If you go to the Shetlands, however, you will be in the land of drones and double stops, and of Fiddlers Bid. You will see tunes with Shetlandese titles, which is similar to Scots English but influenced by Norn, a local spin-off of Old Norse just like Icelandic and Norwegian. [If you're interested, one website that explains the history of Shetlandese: http://www.verbix.com/documents/norn.htm] For listening to instrumental CDs, the important word is "Da" which means "The" and sometimes a little more, and is found in titles of tunes.
Fiddlers Bid is a fiddle band, certainly no surprise, and this is their third album. Aside from 4 fiddles (Andrew Gifford, Kevin Henderson, Christopher Sout, and Maurice Henderson) you can hear Steve Yarrington on guitar and David Coles on bass, and most strikingly Catriona McKay on harp or piano. DFDBW is an album of Scottish music, but when the four fiddles play, you can feel spelmanslag in your ears.
I sat and listened briefly to Fiddler's Bid's two previous CDs, especially the first eponymous album made in '94 when the band members were really young and when there was more closeness to a traditional Shetland massed fiddle sound. There was no harp but there was electric bass, an unsung national instrument of Scotland. I think it's a more charming, more magic album, but all things must progress. Both the second album Hamnataing and DFDBW emit more progressive wit, more assimilation of influences, more invention. On these albums, Fiddlers Bid stands closer to a contemporary Scottish band from farther south..
DFDBW begins with "Yarmin Yowes Return," the musicians here consisting entirely of sheep, but the extreme local color is rapidly replaced with "Uyea Isle," three Shetland reels. This fiddle rich set is as close as you can get to traditional dance band music. If you listen, the ghost of Tom Anderson will waft by. The second set ("Zander the Sander") is original and more contemporary with plenty of bass; on the middle tune ("Da Waters o' Da Gut") you can find obvious influences from eastern Europe. The third tune,"Leaving Lerwick Harbor," is a slow air by the late Shetland fiddler Willie Hunter and is played with harp; "Da Shaalds" is an all-fiddle traditional dance set (you can get the tune off the home page). The album proceeds similarly on, never leaving tradition but playing with it to differing extent and with various amount of fiddle, solo or en mass. You can find inside sets two tunes traditionally played at weddings, "Du's Bün Lang Awa An A'm Tocht Lang Ta See Dee" and "Da Farder Ben Da Welcomer." "Christine" is a slow sweet tune written just for harp and accompanied by guitar I believe...very lightly. "The Sneug Water Waltz" was written by FB fiddler Christopher Stout and has a perky lilty lift...nice for dancing. "The Pumping Bass" is a showy set including a Donal Lunny tune in the center.

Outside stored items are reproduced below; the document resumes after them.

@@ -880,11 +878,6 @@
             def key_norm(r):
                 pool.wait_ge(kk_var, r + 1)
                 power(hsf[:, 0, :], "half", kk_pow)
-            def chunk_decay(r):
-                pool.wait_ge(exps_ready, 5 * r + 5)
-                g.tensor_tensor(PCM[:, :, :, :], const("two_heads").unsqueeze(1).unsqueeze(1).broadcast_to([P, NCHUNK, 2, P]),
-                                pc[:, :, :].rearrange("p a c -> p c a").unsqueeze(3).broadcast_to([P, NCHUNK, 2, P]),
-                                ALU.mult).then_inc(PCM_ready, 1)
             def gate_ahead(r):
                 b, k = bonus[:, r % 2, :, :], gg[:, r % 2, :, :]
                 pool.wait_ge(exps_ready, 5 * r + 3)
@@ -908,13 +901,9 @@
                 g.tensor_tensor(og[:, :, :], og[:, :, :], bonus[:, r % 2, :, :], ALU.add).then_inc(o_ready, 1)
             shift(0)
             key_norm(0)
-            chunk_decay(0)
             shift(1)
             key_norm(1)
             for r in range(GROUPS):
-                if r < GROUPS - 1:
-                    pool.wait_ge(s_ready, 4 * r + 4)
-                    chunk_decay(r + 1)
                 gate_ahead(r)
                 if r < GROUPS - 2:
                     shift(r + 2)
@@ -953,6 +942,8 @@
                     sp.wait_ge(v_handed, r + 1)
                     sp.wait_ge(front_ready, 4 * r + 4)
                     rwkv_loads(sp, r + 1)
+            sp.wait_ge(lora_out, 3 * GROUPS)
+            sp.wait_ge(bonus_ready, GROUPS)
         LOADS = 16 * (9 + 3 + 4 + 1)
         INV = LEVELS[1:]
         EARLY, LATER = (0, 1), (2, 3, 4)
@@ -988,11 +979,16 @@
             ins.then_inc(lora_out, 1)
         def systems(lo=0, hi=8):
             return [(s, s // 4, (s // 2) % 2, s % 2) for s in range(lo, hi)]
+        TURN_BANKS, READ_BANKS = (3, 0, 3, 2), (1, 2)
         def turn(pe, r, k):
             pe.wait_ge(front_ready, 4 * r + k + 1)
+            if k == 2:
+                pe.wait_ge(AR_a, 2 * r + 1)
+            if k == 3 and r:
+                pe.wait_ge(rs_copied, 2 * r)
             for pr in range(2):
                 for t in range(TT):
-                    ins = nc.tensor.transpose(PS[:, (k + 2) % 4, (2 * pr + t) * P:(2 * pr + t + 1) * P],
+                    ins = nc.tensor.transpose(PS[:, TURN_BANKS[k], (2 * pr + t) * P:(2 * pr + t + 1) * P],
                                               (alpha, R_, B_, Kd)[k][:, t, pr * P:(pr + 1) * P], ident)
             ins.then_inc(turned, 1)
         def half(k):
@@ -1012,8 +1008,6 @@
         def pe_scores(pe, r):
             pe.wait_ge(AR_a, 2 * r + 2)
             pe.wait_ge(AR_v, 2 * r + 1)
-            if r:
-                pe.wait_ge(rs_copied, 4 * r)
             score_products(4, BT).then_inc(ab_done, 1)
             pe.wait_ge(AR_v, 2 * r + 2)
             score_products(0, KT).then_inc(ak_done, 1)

Over the years I have had only a few opportunities to play with massed fiddles, but have done so in Scottish and in Swedish and in French and I can think of no force of beauty greater than the great treble lift, universal among European traditions. If you cant stand inside this force, the next best joy is to sit in a performance or to turn this album...or at least parts of it...UP VERY LOUD.